Насколько неприятно было стоять в очереди за туфлями и костюмом, настолько приятно было стоять в огромном хвосте у театральной кассы. Огромная очередь, у театральной кассы – это за-ме-чательно!
Или вечером у МХАТа перед началом спектакля студентка писклявым голосом кричит своей мамаше через дорогу:
– Мамуля, я достала один билет на 2-й ярус!
– Ну, беги, родная, а то опоздаешь!
Это за-ме-чательно!
И в то же время письмо от Светланы:
«Мальчики у нас в школе все ума лишились. Летят в военные училища, будто гонимые амоком. Идти в лётное и морское училище, испытать жизнь, полную мужества, отваги, риска, жить – гореть. Это мне понятно. Но идут в пехотные, пулемётные училища. Это недоступно моему пониманию».
И немного позднее:
«… В школе состоялась лекция о международном положении. Чувствуется, что времена беспочвенных мечтания отошли, уступая место более реальному. Это теперь каждому понятно».
Значит, поняла.
А у нас в школе вечер встречи с писателем-поэтом Ильёй Эренбургом.

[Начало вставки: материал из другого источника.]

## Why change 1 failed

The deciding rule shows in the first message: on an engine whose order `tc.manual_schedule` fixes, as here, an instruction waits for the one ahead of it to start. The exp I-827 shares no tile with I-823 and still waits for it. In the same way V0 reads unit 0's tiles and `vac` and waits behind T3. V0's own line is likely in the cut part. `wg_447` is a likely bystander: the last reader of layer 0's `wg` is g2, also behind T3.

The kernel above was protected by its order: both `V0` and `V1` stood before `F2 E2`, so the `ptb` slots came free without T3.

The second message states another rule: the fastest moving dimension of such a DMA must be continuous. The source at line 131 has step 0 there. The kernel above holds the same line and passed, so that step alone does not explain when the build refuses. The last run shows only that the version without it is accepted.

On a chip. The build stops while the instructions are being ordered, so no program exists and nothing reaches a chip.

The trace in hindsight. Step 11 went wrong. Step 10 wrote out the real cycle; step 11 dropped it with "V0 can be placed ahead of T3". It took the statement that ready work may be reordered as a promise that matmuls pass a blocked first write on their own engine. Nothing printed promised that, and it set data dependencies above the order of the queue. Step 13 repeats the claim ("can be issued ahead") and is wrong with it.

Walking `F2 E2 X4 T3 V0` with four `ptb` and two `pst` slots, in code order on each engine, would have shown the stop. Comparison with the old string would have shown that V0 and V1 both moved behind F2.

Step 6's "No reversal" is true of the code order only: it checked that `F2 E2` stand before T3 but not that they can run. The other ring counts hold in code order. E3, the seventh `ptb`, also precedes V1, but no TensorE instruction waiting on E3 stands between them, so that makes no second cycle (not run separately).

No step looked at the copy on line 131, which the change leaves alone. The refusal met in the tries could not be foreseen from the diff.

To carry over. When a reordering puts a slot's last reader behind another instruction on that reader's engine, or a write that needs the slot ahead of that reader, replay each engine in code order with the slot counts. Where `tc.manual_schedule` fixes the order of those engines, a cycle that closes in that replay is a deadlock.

На сцене большой стол, покрытый скатертью, восемь стульев для президиума, но за столом сидит один человек. Утомлённое вытянутое лицо, тонкий, крючком повешенный нос и вскинутые брови. Сильно поседевшим волосам не лежится спокойно на голове, в которой без устали бродят мысли. Взгляд острый, пронизывающий, много видевший и всё примечающий.
Он не хочет делать из этого вечера казённого собрания, он хочет поговорить с нами, хочет рассказать о Париже, который в огне. В руках у него маленькая тетрадь стихов.

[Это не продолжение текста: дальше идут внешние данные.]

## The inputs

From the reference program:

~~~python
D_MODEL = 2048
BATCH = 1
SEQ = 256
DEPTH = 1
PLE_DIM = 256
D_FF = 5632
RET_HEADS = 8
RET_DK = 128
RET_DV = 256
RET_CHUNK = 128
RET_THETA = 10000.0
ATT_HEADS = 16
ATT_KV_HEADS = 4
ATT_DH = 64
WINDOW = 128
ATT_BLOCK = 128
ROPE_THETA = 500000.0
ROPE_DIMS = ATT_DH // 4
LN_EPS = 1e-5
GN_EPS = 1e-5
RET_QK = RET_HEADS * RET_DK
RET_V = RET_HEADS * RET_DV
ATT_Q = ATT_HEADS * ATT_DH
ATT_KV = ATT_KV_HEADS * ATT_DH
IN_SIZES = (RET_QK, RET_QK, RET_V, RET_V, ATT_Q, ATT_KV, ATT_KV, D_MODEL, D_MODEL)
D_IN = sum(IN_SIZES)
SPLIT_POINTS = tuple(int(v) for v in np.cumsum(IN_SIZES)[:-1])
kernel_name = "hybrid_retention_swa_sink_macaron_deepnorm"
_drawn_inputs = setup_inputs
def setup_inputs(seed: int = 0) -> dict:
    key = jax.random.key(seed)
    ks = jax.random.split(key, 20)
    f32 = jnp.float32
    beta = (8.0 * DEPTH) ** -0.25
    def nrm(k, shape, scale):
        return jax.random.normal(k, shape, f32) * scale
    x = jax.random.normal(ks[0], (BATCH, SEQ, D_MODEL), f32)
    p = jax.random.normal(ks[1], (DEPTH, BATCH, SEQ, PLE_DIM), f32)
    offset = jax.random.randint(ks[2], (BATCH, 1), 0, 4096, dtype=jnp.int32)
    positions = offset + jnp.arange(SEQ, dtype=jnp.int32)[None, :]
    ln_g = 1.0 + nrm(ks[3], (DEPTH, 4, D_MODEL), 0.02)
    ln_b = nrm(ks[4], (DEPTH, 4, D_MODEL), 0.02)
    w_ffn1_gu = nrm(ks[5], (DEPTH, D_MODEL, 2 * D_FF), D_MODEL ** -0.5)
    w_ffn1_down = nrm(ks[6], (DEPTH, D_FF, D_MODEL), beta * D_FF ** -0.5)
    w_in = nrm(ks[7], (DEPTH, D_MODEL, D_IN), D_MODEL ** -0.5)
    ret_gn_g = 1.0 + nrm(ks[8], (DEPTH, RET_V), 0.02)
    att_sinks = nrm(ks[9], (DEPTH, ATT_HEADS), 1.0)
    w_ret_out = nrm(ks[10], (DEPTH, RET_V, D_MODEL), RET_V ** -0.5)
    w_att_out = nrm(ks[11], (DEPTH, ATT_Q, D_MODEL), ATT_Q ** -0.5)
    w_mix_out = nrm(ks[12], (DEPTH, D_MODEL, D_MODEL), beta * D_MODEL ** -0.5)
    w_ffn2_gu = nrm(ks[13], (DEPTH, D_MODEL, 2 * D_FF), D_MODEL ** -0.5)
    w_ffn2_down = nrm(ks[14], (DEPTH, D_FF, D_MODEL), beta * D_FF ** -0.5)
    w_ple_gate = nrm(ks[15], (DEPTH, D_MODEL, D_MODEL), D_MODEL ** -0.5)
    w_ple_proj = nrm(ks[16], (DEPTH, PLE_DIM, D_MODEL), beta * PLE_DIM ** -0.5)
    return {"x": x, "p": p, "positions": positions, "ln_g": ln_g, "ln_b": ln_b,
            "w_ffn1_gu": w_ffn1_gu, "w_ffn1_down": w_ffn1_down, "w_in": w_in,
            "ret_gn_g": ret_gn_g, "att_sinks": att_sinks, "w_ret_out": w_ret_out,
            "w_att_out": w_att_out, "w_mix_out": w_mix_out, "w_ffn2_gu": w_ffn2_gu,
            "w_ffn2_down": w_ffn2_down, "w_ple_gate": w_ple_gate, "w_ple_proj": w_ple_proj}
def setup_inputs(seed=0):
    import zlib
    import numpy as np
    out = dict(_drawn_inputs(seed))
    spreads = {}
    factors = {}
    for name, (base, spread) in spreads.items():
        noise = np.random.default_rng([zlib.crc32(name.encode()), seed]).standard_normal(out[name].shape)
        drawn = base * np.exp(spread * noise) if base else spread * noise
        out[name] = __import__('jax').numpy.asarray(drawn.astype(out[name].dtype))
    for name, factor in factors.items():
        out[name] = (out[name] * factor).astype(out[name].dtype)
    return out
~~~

Голос его приглушен. Такое впечатление, что невидимым рычагом нажимает на звуки и звук «л» не выдерживает этого напора и неправильный разливается по залу.
Он говорил о Париже и читал стихи:
Умереть, и то казалось легче.
Был здесь каждый камень мил и дорог.
Вывозили пушки, жгли запасы нефти.
Падал чёрный дождь на чёрный город.
Глаза погасли, и холод губ,
Огромный город, не город – труп.
Настольная лампа, покрытая зелёным абажуром, бросает на стену сутулую тень.

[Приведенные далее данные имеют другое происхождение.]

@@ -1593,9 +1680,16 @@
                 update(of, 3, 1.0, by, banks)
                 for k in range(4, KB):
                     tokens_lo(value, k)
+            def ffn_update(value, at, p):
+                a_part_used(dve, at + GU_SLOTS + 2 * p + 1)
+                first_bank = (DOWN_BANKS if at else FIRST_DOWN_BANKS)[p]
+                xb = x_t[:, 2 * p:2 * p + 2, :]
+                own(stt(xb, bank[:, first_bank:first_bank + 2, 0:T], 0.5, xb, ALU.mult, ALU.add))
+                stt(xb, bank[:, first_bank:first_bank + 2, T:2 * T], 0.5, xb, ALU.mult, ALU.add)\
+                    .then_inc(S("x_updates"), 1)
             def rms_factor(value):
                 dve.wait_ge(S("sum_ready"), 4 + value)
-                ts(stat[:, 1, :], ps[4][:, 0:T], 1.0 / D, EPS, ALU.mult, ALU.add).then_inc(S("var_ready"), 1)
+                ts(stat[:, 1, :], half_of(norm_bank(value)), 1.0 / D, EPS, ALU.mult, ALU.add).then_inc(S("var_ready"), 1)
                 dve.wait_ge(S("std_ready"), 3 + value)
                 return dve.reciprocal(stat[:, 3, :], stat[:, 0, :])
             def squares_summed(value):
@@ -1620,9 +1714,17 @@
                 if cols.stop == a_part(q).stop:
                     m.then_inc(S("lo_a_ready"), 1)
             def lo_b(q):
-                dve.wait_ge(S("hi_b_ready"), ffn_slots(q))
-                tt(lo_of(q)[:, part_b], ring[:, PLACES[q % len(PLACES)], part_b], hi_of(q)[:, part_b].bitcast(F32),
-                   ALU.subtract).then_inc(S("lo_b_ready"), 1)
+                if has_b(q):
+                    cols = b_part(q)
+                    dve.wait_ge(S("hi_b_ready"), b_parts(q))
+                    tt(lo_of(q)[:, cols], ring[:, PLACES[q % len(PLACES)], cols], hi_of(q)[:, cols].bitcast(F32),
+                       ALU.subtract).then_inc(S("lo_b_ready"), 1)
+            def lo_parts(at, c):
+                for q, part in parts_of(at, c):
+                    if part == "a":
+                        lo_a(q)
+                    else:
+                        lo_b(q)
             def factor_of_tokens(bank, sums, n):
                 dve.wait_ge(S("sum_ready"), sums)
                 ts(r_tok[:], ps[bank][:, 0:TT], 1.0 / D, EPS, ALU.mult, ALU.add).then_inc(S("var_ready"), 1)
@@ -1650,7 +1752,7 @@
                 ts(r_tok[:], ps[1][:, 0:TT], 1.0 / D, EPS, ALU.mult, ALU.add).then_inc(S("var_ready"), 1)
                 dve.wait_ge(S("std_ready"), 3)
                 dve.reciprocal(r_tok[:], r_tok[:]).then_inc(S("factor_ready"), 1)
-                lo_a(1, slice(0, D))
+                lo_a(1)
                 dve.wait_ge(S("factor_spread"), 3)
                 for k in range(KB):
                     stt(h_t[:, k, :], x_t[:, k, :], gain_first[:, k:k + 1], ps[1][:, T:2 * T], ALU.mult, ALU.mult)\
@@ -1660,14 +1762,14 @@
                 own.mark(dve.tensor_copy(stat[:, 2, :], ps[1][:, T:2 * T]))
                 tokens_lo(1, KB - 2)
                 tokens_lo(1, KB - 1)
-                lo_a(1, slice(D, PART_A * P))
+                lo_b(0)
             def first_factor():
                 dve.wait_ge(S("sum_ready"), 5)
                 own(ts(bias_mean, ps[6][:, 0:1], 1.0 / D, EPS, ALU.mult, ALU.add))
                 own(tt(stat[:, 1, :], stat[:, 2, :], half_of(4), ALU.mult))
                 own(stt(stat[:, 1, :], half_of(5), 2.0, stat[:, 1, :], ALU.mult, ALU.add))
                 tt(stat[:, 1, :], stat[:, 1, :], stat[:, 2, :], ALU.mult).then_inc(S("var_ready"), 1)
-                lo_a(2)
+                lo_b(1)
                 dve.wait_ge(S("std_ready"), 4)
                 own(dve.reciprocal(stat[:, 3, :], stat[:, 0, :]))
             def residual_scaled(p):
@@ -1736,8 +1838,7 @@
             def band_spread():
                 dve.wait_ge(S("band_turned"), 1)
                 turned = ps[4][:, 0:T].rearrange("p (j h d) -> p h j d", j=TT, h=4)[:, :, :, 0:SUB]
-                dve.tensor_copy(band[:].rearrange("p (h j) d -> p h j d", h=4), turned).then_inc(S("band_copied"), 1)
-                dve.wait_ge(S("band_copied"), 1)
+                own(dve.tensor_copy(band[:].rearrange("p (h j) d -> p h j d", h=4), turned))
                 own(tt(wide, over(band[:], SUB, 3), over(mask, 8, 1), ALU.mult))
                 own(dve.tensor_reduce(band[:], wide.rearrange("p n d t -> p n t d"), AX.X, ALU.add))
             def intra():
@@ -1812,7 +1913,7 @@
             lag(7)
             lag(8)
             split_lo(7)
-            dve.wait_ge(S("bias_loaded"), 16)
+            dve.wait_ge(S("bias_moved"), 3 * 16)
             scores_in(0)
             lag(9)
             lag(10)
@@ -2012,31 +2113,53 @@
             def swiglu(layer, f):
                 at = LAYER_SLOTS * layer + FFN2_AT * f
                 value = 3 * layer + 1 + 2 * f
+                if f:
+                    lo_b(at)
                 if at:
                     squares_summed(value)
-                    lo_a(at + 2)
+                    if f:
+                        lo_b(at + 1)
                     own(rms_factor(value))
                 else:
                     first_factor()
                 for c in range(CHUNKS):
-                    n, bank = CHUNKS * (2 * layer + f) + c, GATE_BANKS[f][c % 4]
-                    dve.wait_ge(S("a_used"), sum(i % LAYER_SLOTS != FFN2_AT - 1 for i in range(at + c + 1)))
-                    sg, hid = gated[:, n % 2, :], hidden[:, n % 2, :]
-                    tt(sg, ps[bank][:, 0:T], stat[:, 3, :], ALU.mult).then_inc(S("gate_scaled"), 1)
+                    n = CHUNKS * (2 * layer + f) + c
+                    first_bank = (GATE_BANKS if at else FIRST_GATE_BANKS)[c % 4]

Не для того писал Бальзак.
Чужих солдат чугунный шаг.
Ночь наливалась горяча.
Бензин и конская моча.
Тишина такая, что отчётливо слышно дыхание соседа.
Так люди предали слова,
Траву так предала трава.
Предать себя, предать других.
А город пуст и город тих,
И тяжелее чугуна
Уродливая тишина.
Мы слушали его и мужали под ударами голоса и стиха.
Ещё не всё можно сказать, ещё не каждой мыслью можно поделиться с нами. Ведь это ещё 1940 год…, но это и уже 1940 год, и где-то прорывается:
Будет день, и прорастёт она —
Из костей, как всходят семена,
Всколосятся руки и штыки,
Зашагают мёртвые полки,
Зашагают, горя, города,
Выплывут утопшие суда,
И на вахту встанет без часов
Тень товарища и облаков.
Окончание школы, выпускной бал, прогулка по Москве, субботний вечер в парке культуры и головокружительные поцелуи в тот момент, когда уже тушили свет в аллеях – всё это врезалось в память на всю жизнь, потому что свет в аллеях тушили на много лет, потому что это был канун войны.